I don't want any ties to a phone manufacturer or OS, honestly. I'll have my car a lot longer than I have my phone. Just give me decent sound and an charge/aux connection. The rest I can do on my phone with a mount.


> I'll have my car a lot longer than I have my phone

Doesn't that make CarPlay/Android Auto a good thing? Provided the car supports both platforms, it means you can change phones during your car's lifespan without having to worry about losing features, and you get new phones as your phone upgrades without having to change your car.


I don't know, what if a third mobile OS is developed and gains traction (or is just one that I prefer) but it isn't supported by the car. What if future releases of iOS or Android are incompatible with a 10-year-old version of CarPlay or Android Auto?

I'd just prefer to minimize dependencies.
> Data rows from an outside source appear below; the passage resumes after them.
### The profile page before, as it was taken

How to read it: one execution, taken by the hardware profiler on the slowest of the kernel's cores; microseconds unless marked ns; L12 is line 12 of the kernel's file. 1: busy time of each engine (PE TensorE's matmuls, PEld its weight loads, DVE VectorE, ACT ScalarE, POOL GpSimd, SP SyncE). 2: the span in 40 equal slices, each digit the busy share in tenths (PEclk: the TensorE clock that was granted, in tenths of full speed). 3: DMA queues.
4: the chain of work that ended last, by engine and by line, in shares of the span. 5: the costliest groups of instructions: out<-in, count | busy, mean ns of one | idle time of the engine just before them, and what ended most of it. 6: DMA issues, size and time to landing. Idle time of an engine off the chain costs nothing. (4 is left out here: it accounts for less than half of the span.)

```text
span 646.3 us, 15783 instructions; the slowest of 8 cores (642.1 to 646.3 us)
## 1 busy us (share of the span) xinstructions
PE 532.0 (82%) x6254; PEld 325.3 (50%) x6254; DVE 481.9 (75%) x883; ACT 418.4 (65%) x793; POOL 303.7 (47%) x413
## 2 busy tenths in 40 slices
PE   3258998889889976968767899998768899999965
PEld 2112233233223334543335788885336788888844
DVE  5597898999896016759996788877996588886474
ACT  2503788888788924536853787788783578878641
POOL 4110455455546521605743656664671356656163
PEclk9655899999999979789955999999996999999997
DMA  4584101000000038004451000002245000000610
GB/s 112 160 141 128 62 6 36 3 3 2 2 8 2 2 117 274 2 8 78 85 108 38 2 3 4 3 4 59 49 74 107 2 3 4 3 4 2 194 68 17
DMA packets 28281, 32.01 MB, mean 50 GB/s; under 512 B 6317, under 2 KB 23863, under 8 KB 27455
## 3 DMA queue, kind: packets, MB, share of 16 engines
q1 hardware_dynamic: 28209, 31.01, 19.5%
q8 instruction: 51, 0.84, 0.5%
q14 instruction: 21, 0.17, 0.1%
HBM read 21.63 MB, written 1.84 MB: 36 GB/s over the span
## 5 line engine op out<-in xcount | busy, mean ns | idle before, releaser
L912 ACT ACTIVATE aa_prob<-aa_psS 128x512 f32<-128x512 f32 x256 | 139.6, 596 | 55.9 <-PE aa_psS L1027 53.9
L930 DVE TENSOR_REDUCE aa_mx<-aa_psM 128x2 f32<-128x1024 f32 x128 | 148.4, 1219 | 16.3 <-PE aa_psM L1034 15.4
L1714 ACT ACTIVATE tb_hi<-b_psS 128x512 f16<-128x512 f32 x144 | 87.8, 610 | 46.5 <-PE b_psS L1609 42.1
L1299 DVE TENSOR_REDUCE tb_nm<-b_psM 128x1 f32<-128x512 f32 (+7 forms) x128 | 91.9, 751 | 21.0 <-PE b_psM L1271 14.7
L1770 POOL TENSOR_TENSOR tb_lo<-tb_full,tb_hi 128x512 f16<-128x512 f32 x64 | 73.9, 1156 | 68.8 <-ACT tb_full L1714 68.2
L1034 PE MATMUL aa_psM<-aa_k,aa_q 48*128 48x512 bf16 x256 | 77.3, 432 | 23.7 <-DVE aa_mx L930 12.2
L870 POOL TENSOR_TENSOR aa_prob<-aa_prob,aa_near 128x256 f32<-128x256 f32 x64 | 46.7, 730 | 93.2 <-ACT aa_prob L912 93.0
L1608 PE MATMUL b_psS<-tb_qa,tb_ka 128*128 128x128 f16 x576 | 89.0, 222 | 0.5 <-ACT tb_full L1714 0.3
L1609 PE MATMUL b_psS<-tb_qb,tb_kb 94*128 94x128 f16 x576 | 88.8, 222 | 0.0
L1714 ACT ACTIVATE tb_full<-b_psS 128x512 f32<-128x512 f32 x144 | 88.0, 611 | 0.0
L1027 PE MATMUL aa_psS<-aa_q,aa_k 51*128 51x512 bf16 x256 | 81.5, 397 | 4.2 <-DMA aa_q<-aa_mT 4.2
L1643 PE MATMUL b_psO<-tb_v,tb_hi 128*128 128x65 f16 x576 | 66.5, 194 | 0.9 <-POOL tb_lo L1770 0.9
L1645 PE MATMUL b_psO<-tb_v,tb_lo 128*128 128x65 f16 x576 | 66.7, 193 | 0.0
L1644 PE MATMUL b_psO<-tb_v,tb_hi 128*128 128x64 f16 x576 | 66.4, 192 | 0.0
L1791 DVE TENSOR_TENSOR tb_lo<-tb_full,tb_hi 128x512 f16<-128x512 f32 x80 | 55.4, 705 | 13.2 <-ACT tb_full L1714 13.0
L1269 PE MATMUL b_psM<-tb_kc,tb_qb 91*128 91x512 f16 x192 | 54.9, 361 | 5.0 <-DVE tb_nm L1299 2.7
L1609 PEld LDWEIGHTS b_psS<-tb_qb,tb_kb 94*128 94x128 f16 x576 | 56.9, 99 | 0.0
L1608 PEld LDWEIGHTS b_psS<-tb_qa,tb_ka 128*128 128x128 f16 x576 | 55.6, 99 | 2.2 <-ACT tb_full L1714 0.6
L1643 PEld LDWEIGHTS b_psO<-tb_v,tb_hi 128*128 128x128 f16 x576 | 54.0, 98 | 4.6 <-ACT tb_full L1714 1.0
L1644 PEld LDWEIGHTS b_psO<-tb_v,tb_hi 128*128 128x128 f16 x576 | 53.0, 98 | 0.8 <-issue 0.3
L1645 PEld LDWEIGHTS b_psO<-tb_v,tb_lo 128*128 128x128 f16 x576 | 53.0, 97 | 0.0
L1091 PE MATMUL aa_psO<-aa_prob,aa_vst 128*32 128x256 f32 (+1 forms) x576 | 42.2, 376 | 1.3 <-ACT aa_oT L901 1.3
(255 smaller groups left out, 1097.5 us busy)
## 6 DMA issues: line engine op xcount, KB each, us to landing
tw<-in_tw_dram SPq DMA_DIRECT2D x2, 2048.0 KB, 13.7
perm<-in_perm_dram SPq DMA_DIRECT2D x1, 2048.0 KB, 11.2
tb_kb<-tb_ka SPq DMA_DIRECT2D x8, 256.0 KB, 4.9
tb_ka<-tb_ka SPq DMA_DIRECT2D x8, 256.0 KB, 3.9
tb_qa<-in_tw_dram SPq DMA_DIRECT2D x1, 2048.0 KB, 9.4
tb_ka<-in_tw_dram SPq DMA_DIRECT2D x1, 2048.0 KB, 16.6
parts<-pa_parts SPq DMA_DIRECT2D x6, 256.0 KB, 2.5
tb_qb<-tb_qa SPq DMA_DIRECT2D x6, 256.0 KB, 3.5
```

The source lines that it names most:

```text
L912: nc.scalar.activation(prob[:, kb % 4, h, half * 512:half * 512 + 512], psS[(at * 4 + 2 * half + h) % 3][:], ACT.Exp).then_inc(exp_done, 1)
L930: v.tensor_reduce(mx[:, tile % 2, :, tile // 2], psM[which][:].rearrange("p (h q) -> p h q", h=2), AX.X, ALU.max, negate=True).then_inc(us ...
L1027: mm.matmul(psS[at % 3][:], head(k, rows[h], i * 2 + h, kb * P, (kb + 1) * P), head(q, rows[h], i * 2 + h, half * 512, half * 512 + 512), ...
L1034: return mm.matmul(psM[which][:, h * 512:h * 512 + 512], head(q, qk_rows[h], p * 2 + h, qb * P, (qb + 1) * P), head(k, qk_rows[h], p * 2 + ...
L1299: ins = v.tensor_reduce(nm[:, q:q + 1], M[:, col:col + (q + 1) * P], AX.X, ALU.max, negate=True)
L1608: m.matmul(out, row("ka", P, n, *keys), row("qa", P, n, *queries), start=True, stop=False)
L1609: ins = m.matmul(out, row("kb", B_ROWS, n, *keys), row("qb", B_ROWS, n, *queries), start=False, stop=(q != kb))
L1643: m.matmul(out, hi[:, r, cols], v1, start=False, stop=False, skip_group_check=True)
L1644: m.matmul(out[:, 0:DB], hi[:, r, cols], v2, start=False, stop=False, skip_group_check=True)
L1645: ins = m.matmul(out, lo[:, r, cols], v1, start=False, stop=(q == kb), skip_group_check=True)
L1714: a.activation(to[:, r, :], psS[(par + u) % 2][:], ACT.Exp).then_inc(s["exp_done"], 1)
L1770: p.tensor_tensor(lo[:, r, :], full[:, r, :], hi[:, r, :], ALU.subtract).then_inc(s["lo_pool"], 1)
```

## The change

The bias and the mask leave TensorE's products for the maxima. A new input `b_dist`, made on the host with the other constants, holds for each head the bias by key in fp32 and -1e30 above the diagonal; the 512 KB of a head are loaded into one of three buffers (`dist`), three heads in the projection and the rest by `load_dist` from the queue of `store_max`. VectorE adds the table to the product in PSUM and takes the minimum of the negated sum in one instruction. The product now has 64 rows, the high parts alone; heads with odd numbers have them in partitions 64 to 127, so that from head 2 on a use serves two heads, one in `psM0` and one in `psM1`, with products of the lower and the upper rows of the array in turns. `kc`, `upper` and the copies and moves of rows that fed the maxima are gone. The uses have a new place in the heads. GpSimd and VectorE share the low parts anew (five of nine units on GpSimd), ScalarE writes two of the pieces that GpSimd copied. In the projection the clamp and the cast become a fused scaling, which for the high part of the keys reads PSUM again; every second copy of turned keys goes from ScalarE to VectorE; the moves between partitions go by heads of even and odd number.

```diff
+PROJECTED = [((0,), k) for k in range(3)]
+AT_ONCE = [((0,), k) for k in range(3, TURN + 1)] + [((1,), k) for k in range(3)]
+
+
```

CarPlay and Android Auto were engineered from the start to be as agnostic to the car's hardware as possible. Your car's stereo is really just a dumb screen (i.e. just a display and input/output interface) with the phone doing most of the rendering + a few other things (i.e. providing some car instrumentation, like fuel remaining, if the manufacturer enables it) - the hardware requirements aren't really strict from a performance standpoint (minus CarPlay Ultra, and even then, that's just a tighter integration).


There aren't any. Just don't use carplay/android auto and you just have the manufacturer supplied interface.


That's true, as long as they give me an aux port.


Kind of a waste of the nice big screen built into the car, then. Are you just going to use it as a backup camera?


Not just push against connecting your own phone, but also charging you for the features your phone could already provide (for free or for a cost you're already paying as a phone user). GM with $10/month data plans, and Toyota (per the article) with $200/year plans to access navigation.


They might try. But nobody is going to pay for a sub par experience.

Some executives will get a big bonus for pushing this out, and later another for reverting back.

I won’t buy a car that does not have CarPlay. And I know many who are the same. My phone is a centerpiece of my life (gahh I hate saying that), my car however is not.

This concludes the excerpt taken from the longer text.